Exercise description
Reproduce this listing from its first line through the line with "## The kernel before", inclusive, leaving out all that follows.

Start of Data in this exercise

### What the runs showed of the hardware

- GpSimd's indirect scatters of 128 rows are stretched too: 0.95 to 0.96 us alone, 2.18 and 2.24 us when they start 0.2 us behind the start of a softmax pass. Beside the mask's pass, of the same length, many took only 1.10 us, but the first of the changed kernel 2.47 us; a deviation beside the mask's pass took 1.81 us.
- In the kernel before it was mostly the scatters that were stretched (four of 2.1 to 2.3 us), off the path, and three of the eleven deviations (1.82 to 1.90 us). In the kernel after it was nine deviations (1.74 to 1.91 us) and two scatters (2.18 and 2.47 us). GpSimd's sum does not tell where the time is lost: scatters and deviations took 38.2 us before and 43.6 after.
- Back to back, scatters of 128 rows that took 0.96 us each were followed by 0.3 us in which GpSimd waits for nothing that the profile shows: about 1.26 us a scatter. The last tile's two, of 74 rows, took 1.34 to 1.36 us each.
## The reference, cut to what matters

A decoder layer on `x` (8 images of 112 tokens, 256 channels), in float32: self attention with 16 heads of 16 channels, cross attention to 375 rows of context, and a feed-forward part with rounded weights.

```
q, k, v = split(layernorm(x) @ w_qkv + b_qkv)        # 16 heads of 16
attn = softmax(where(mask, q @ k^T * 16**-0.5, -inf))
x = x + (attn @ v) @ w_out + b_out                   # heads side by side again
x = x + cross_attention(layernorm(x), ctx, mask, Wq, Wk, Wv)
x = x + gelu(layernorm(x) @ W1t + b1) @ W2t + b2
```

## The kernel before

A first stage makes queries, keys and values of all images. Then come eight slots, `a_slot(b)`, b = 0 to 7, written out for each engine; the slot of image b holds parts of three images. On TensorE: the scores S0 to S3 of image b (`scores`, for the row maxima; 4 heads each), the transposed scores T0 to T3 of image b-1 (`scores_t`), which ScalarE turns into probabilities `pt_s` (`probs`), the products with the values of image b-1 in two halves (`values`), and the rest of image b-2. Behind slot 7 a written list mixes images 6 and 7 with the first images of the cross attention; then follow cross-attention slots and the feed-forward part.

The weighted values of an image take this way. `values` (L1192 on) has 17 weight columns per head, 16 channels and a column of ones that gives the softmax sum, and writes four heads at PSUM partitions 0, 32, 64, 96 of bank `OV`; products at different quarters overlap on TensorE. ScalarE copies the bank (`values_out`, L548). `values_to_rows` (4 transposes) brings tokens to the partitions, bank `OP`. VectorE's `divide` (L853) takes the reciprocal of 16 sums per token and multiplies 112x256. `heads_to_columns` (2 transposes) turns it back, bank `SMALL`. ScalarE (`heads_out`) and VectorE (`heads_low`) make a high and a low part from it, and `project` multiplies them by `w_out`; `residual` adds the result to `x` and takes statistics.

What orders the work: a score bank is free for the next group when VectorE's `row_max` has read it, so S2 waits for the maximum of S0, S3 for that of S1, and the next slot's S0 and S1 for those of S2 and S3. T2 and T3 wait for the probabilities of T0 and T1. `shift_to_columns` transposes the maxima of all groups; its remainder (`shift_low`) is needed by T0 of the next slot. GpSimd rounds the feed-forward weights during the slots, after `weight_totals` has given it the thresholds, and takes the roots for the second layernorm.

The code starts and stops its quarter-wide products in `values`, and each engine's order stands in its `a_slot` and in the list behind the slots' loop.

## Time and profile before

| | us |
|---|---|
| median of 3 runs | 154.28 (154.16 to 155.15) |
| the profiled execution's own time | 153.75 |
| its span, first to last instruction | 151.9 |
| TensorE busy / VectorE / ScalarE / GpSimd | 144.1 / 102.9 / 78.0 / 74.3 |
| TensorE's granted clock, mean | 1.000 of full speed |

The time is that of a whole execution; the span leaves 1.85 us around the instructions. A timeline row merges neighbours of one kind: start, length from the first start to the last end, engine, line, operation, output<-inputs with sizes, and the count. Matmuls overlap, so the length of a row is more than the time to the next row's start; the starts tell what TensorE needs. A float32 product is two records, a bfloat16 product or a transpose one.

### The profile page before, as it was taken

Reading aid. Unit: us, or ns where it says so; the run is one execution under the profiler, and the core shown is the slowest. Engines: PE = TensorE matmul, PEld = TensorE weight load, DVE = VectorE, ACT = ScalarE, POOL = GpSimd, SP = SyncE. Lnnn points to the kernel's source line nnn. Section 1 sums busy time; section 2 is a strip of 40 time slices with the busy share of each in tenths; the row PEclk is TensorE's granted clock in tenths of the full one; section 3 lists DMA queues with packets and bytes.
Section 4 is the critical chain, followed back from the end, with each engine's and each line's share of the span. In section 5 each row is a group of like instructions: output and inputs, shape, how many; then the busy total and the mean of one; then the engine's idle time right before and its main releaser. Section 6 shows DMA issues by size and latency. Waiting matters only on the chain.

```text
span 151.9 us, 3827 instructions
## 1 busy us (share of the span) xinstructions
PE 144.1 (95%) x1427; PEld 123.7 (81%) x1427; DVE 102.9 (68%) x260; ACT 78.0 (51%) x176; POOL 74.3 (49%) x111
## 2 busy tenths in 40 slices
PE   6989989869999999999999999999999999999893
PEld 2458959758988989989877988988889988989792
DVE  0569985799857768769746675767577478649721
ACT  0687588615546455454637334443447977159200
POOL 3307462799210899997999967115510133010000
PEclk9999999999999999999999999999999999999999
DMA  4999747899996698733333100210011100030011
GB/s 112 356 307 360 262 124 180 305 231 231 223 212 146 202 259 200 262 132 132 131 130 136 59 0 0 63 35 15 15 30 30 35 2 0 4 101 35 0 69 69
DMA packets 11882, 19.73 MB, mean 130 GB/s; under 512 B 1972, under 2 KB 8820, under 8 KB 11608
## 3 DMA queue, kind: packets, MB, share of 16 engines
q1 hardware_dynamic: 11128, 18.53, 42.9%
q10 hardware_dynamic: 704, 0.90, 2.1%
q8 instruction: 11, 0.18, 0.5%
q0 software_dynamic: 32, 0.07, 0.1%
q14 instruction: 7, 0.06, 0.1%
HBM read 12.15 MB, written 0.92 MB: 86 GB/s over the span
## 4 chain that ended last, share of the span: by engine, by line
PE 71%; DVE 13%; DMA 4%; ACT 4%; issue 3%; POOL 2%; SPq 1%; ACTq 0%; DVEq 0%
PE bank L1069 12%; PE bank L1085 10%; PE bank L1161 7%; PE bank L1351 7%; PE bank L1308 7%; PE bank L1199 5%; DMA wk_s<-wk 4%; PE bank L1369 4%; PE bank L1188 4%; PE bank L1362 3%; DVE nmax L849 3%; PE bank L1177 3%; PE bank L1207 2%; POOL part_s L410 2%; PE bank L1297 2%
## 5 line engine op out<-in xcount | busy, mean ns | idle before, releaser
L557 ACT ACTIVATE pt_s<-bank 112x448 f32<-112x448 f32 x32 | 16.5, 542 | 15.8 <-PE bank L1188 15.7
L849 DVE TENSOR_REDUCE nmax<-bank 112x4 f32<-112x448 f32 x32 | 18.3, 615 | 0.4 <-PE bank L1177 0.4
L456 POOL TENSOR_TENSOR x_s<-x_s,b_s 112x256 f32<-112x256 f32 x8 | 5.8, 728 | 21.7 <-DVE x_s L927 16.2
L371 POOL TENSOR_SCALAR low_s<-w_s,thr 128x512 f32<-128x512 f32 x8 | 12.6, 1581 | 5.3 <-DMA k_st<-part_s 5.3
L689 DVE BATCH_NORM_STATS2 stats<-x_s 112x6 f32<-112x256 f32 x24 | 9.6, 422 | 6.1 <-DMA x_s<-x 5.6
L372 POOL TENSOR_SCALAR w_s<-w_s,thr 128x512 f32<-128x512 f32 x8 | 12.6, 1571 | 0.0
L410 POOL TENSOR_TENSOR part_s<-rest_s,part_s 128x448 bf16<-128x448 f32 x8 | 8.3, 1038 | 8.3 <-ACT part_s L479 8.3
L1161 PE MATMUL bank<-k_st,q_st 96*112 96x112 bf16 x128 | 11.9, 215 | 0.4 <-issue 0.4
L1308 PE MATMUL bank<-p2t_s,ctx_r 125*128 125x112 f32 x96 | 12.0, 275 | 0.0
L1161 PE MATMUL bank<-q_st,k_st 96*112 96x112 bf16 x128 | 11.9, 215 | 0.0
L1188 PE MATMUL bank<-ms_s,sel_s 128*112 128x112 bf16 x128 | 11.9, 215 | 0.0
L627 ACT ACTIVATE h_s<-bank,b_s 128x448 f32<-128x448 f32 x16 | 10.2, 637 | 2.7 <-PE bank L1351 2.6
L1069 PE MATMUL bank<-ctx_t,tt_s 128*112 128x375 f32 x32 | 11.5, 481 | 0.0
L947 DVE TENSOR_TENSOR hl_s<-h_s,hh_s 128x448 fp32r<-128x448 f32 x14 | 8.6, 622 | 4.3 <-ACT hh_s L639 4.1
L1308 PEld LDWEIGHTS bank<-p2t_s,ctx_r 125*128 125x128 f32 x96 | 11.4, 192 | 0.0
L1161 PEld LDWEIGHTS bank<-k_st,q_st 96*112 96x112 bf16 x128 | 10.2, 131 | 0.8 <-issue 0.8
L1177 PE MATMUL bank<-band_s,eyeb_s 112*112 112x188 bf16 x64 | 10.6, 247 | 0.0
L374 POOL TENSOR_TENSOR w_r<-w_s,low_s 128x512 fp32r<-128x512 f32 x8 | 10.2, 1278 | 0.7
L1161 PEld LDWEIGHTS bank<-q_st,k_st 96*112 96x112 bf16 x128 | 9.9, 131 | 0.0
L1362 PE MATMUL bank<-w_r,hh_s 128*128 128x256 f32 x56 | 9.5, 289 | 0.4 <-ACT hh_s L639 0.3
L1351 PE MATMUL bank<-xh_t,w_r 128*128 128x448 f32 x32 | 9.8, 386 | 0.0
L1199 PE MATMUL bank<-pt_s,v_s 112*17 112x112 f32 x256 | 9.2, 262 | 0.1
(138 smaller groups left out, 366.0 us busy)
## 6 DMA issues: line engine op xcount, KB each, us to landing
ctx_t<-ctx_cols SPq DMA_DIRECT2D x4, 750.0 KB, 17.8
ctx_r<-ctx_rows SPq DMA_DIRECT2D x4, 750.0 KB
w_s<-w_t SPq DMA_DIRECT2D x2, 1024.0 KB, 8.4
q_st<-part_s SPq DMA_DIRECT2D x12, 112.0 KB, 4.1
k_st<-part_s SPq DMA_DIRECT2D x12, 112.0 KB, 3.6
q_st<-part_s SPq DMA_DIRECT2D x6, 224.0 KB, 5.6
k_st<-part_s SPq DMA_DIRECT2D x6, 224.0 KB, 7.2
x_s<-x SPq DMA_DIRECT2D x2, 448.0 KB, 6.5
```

End of Data in this exercise

Answer section
### What the runs showed of the hardware

- GpSimd's indirect scatters of 128 rows are stretched too: 0.95 to 0.96 us alone, 2.18 and 2.24 us when they start 0.2 us behind the start of a softmax pass. Beside the mask's pass, of the same length, many took only 1.10 us, but the first of the changed kernel 2.47 us; a deviation beside the mask's pass took 1.81 us.
- In the kernel before it was mostly the scatters that were stretched (four of 2.1 to 2.3 us), off the path, and three of the eleven deviations (1.82 to 1.90 us). In the kernel after it was nine deviations (1.74 to 1.91 us) and two scatters (2.18 and 2.47 us). GpSimd's sum does not tell where the time is lost: scatters and deviations took 38.2 us before and 43.6 after.
- Back to back, scatters of 128 rows that took 0.96 us each were followed by 0.3 us in which GpSimd waits for nothing that the profile shows: about 1.26 us a scatter. The last tile's two, of 74 rows, took 1.34 to 1.36 us each.
## The reference, cut to what matters

A decoder layer on `x` (8 images of 112 tokens, 256 channels), in float32: self attention with 16 heads of 16 channels, cross attention to 375 rows of context, and a feed-forward part with rounded weights.

```
q, k, v = split(layernorm(x) @ w_qkv + b_qkv)        # 16 heads of 16
attn = softmax(where(mask, q @ k^T * 16**-0.5, -inf))
x = x + (attn @ v) @ w_out + b_out                   # heads side by side again
x = x + cross_attention(layernorm(x), ctx, mask, Wq, Wk, Wv)
x = x + gelu(layernorm(x) @ W1t + b1) @ W2t + b2
```

## The kernel before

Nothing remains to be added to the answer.